Spain’s southern Andalusia region has announced it will seek a rescue from the central government as the fourth-largest economy in the eurozone is striving to tackle a debt repayment crunch and a bailout threat.
An Andalusia government spokesman, speaking on condition of anonymity, confirmed on Monday that the indebted Spanish region needs a one-billion-euro ($1.3 billion) advance to provide liquidity, AFP reported.
Andalusia, the most populated of Spain’s regions, reached out for the rescue as it struggles with heavy debts and a soaring 33.9-percent jobless rate.
The request makes it the fourth region after Catalonia, Valencia and Murcia to seek rescue money from a special fund set up by Madrid.
Spain’s government has said it plans to set up an 18-billion-euro (over $22 billion) liquidity fund within weeks in an attempt to help troubled regions, which suffered an explosion of debt after the 2008 property crash.
Spain is engulfed in recession with a jobless rate of nearly 25 percent, and is going through crippling market interest rates.

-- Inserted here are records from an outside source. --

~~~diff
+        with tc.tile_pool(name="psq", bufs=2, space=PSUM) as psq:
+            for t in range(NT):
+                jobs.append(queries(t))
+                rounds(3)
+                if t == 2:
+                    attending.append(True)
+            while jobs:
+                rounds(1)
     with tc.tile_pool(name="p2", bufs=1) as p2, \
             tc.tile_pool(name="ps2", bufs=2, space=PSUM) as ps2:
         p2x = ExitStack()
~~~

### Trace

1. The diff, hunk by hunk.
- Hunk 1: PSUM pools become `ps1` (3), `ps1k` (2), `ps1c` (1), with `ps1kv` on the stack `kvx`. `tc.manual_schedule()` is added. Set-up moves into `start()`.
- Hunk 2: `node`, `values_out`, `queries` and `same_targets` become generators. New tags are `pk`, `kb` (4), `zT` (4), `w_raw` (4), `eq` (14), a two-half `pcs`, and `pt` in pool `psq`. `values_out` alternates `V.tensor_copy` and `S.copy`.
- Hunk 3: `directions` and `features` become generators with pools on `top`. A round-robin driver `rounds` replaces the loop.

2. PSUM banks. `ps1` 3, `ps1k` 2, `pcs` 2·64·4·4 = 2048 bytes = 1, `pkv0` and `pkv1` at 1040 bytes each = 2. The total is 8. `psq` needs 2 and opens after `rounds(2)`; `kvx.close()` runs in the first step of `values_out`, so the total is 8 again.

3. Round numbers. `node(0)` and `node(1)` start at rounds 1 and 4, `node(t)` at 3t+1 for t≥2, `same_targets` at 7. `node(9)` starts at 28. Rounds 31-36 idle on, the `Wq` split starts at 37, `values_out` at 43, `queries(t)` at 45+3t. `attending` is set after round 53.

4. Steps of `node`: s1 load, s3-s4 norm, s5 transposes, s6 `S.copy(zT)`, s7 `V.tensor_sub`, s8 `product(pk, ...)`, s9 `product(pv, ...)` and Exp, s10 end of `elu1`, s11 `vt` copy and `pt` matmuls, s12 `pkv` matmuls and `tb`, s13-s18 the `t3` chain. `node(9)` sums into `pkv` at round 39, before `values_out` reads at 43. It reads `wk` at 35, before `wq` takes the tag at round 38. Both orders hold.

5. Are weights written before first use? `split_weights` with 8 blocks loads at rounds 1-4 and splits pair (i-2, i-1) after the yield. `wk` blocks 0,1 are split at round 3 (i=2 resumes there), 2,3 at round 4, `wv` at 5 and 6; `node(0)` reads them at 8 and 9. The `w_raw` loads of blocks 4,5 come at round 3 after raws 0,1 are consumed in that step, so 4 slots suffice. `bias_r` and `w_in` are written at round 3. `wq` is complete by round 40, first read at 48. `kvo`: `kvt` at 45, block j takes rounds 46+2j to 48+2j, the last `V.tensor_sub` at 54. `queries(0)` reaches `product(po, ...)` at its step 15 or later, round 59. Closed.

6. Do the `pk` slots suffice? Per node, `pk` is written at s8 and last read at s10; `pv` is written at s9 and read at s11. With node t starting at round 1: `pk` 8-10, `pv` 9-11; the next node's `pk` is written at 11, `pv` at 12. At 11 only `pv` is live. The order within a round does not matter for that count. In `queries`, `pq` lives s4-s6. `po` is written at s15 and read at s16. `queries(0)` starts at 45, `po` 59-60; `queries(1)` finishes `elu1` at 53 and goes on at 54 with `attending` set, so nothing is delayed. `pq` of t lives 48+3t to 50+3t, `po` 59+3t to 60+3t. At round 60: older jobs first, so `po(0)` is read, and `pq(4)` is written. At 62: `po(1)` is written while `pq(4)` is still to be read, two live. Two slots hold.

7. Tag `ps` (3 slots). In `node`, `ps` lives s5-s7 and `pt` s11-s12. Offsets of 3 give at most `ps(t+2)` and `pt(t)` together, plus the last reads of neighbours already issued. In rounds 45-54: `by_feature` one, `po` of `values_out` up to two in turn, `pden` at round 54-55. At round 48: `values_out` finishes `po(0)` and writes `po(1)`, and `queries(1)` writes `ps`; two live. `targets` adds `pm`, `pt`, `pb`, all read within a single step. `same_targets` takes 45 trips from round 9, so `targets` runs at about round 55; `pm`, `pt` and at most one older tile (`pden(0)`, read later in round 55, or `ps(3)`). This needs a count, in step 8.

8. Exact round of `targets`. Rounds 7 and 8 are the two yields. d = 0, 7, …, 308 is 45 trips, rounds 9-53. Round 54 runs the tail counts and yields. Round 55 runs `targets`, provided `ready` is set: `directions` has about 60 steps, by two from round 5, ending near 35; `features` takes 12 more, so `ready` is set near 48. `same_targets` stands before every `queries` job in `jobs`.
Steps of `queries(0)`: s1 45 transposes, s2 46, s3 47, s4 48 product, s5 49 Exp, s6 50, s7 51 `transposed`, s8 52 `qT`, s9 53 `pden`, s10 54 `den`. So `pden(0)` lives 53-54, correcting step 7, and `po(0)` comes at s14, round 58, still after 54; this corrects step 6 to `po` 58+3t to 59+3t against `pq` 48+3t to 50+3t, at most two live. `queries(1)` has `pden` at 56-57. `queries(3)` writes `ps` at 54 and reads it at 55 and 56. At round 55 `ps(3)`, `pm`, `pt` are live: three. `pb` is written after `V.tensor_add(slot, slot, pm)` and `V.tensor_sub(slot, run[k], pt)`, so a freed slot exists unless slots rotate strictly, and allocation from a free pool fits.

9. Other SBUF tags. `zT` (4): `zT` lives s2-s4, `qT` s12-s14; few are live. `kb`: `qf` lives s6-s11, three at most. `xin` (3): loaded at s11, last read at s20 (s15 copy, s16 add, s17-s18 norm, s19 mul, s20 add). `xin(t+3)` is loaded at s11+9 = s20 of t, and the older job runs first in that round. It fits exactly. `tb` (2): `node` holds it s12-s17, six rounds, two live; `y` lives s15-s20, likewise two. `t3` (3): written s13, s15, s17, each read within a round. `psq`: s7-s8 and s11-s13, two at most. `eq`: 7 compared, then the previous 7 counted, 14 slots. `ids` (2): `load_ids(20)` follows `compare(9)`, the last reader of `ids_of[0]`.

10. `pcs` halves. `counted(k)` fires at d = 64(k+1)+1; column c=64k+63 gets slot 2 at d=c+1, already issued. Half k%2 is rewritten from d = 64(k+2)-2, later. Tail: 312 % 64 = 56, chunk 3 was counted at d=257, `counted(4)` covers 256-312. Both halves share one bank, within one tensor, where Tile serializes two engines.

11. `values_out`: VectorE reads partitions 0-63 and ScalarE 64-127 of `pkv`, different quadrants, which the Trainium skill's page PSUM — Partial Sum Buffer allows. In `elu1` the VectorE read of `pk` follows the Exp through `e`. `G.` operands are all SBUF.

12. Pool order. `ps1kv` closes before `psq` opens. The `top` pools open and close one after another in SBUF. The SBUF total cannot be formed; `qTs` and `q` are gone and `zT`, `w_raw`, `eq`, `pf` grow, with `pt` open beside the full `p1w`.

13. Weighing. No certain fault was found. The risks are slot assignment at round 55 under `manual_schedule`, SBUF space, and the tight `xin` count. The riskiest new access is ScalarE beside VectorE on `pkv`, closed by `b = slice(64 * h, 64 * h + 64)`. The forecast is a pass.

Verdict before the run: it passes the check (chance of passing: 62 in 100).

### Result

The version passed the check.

Beleaguered Spain has already sought French support in the face of its towering borrowing costs after it secured support from European Union president Herman Van Rompuy on August 28.
The next step for Spanish Prime Minister Mariano Rajoy will be to win over German Chancellor Angela Merkel, who will visit Madrid on September 6.
Spain aims to find 102 billion euros in budget cuts and tax increases by 2014 so as to lower the public deficit from a blowout figure of 8.9 percent of economic output last year to 2.8 percent.